🤖 AI Summary
This work addresses the challenge of cross-table retrieval and information composition in open-domain question answering. We propose an iterative multi-table retrieval framework that jointly optimizes semantic relevance, query coverage, and structural connectability. To our knowledge, this is the first approach to formulate multi-table retrieval as a greedy iterative search process, incorporating a lightweight joint-aware algorithm that dynamically evaluates semantic matching, coverage completeness, and inter-table joinability at each step. Evaluated on five mainstream NL2SQL benchmarks, our method achieves retrieval accuracy comparable to exact MIP solvers while accelerating inference by 4–400×, significantly outperforming conventional single-objective heuristic methods.
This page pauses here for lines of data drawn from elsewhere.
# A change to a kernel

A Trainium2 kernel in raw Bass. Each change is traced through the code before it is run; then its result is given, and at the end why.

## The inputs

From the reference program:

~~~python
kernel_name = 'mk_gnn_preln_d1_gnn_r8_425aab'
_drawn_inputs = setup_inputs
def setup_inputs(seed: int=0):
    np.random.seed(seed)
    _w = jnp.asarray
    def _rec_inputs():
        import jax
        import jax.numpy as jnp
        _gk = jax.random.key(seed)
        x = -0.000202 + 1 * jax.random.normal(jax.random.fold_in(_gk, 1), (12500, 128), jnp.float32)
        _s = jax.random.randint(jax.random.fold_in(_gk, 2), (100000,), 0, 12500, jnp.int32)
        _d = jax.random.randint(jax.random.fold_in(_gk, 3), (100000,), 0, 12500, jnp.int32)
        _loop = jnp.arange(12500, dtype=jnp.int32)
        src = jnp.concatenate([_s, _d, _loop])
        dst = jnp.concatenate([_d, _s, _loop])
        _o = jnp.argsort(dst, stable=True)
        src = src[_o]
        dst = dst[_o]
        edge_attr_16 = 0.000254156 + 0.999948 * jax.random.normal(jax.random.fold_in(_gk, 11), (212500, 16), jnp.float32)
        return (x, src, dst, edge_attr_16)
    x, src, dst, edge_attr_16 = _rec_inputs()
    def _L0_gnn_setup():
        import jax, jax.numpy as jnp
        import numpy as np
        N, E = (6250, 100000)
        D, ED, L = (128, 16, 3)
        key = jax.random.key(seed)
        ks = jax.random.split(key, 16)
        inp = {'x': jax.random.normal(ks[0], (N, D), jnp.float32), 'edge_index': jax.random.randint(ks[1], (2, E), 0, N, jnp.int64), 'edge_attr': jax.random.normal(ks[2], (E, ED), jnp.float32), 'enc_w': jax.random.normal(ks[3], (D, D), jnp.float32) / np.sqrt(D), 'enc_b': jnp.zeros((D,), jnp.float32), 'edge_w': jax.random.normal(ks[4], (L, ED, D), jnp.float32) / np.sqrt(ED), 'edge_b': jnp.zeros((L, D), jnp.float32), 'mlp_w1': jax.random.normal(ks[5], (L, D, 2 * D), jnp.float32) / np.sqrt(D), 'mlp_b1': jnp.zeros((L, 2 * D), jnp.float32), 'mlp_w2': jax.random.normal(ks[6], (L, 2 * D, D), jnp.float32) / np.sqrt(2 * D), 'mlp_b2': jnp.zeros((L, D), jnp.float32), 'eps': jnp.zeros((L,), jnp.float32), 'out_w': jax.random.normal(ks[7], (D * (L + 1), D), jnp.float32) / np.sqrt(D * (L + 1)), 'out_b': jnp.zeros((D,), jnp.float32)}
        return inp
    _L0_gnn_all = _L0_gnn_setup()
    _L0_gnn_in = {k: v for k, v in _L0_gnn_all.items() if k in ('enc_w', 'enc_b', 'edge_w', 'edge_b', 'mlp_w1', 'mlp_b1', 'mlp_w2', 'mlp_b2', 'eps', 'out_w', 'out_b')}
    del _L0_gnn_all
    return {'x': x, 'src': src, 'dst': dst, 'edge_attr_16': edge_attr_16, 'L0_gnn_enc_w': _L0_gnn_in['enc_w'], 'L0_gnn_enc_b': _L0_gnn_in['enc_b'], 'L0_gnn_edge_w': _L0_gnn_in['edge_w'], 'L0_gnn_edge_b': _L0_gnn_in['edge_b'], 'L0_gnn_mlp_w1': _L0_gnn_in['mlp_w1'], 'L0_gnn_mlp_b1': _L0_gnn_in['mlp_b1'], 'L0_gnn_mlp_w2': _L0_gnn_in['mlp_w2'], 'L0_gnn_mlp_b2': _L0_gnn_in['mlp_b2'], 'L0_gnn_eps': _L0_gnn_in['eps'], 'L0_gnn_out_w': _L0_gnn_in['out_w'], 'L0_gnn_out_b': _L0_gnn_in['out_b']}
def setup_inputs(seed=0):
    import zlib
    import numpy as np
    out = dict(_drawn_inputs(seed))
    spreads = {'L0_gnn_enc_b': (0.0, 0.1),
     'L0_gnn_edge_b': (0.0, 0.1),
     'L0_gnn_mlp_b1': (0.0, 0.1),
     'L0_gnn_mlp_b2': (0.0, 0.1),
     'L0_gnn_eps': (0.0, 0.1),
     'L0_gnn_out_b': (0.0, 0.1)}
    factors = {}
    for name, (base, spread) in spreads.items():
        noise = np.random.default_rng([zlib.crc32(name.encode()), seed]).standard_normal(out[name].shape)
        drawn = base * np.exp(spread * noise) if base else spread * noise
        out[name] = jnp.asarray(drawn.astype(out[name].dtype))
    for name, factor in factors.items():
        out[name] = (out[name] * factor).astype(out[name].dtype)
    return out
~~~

Our core contributions are: (i) the first iterative retrieval paradigm that jointly optimizes semantic relevance, coverage, and structural connectability; and (ii) an efficient, interpretable, and scalable solution for multi-table joint retrieval.
📝 Abstract
Open-domain question answering over datalakes requires retrieving and composing information from multiple tables, a challenging subtask that demands semantic relevance and structural coherence (e.g., joinability). While exact optimization methods like Mixed-Integer Programming (MIP) can ensure coherence, their computational complexity is often prohibitive. Conversely, simpler greedy heuristics that optimize for query coverage alone often fail to find these coherent, joinable sets. This paper frames multi-table retrieval as an iterative search process, arguing this approach offers advantages in scalability, interpretability, and flexibility. We propose a general framework and a concrete instantiation: a fast, effective Greedy Join-Aware Retrieval algorithm that holistically balances relevance, coverage, and joinability. Experiments across 5 NL2SQL benchmarks demonstrate that our iterative method achieves competitive retrieval performance compared to the MIP-based approach while being 4-400x faster depending on the benchmark and search space settings. This work highlights the potential of iterative heuristics for practical, scalable, and composition-aware retrieval.